Tony Allen is among the world’s most acclaimed kit drummers, famed for having co-created afrobeat with Nigerian bandleader Fela Kuti during the 1970s and currently enjoying a late-flowering renaissance in his seventh decade. Although he knew nothing of Jimi Tenor beforehand, Allen was one of five artists Tenor told Strut he would most like to work with when they approached him.
Tenor is best known for his 1994 electro hit Take Me Baby, but has lately been increasingly drawn to 60s and 70s jazz, psychedelic soul and African funk. So the idea of underpinning these styles with afrobeat (which recombines many of the same African-American sources with their African roots) makes sense.
Tenor plays most of the melodic instruments (including tenor sax, keyboards, bass, kalimba, zither, koto and marimba) and sings on Selfish Gene and Darker Side of Night in a strangulated falsetto, vaguely suggestive of Sly Stone. His Berlin-based band Kabu Kabu includes Cuban trumpeter Daniel Allen Ortiz and percussionists Ekow Alabi Savage and Akinola Famson, from Ghana and Nigeria respectively. Their broken English banter on Mama England satirises the problems non-EU musicians face when trying to get into the UK, drawing on their own bitter experience.

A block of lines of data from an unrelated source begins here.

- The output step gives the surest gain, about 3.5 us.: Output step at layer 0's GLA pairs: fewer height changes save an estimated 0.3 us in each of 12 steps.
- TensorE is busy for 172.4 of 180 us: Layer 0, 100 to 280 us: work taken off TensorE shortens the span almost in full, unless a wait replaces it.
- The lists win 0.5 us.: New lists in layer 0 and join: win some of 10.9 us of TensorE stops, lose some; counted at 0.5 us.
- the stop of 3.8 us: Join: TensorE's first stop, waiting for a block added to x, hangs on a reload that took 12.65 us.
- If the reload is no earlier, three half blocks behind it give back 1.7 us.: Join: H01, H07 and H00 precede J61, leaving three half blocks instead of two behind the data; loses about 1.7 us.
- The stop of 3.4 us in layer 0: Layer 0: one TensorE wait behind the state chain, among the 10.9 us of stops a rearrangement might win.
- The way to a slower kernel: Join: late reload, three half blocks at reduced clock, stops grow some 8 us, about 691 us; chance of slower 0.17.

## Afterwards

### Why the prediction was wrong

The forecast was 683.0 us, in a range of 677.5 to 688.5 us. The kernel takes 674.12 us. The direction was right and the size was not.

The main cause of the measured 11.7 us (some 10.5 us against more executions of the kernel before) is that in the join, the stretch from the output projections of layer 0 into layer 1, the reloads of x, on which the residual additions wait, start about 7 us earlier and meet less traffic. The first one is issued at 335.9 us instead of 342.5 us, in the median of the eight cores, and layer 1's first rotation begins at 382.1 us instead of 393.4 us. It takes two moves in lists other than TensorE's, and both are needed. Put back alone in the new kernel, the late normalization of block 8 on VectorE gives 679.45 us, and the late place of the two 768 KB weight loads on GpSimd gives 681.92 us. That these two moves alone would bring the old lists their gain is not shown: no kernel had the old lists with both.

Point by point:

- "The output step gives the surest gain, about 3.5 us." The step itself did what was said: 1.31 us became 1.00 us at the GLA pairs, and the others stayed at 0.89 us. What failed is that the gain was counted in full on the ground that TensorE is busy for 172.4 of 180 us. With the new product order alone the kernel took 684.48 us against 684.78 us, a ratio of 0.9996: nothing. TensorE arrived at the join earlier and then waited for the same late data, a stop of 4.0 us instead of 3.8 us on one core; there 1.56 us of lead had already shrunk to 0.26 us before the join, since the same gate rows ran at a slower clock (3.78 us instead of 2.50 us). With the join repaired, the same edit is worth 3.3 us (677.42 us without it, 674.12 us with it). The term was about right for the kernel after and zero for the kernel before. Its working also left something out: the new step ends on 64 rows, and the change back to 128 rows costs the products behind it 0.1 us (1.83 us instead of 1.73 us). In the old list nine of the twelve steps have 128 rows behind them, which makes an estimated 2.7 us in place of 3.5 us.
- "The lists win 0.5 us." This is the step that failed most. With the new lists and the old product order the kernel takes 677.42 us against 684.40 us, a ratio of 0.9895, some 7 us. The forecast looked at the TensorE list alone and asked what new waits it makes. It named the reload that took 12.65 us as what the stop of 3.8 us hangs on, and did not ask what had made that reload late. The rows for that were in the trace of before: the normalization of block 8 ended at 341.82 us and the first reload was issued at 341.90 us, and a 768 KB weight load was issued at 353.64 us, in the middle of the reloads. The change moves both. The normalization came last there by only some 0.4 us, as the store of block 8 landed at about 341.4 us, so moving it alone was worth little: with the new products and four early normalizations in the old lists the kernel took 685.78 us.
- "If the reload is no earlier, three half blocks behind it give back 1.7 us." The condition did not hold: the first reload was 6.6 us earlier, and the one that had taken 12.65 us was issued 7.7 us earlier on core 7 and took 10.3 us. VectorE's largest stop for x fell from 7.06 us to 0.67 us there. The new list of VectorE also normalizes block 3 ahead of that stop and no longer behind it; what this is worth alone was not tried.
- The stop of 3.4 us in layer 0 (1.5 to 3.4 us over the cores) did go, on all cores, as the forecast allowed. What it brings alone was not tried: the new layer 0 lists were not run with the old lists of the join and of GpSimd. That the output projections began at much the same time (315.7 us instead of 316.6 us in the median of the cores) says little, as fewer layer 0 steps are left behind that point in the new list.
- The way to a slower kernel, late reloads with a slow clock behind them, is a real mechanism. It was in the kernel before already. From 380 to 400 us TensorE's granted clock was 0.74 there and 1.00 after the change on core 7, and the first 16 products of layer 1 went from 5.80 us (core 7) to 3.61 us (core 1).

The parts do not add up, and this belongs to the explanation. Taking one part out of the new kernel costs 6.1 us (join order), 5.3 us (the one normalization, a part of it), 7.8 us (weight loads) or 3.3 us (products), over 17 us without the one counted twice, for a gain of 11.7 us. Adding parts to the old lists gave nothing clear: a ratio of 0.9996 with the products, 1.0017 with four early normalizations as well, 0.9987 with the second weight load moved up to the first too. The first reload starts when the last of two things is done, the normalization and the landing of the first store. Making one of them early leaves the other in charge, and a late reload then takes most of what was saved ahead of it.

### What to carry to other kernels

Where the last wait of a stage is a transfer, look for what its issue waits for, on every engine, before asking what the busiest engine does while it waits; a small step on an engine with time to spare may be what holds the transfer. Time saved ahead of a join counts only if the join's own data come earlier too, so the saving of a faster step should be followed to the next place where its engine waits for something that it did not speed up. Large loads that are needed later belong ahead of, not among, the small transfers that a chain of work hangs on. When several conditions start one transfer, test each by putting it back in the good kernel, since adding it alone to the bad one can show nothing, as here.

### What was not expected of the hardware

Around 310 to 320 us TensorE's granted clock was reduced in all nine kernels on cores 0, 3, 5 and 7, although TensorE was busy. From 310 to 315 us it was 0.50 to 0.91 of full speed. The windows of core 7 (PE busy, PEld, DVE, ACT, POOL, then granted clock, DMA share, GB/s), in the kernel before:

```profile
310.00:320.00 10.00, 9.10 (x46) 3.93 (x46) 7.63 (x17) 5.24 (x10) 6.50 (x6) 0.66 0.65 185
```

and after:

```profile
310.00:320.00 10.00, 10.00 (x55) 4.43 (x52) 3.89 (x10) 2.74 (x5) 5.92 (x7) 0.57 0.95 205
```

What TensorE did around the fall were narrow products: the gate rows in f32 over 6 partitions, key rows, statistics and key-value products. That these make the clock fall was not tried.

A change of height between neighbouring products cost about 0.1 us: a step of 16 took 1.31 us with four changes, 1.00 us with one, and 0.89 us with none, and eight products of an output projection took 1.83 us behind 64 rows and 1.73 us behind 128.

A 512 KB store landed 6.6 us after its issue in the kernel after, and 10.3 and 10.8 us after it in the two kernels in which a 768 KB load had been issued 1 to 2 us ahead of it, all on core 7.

Path to Wisdom features MC Allonymous, whose coolly intoned performance poetry recalls Gil Scott-Heron at his least angry. Other highlights include the jazzy, dream-like instrumental Cella’s Walk, which hints at various TV theme tunes, and the epic Three Continents, a long humid jam that gets wiggier as it progresses.
Sinuhe and Got My Egusi are the most obviously afrobeat-based pieces, but Allen’s trademark double kick (‘B-boom’) on the bass drum is ubiquitous, as are his subtle interlocking polyrhythms – never obvious, but as indispensable as salt in cooking.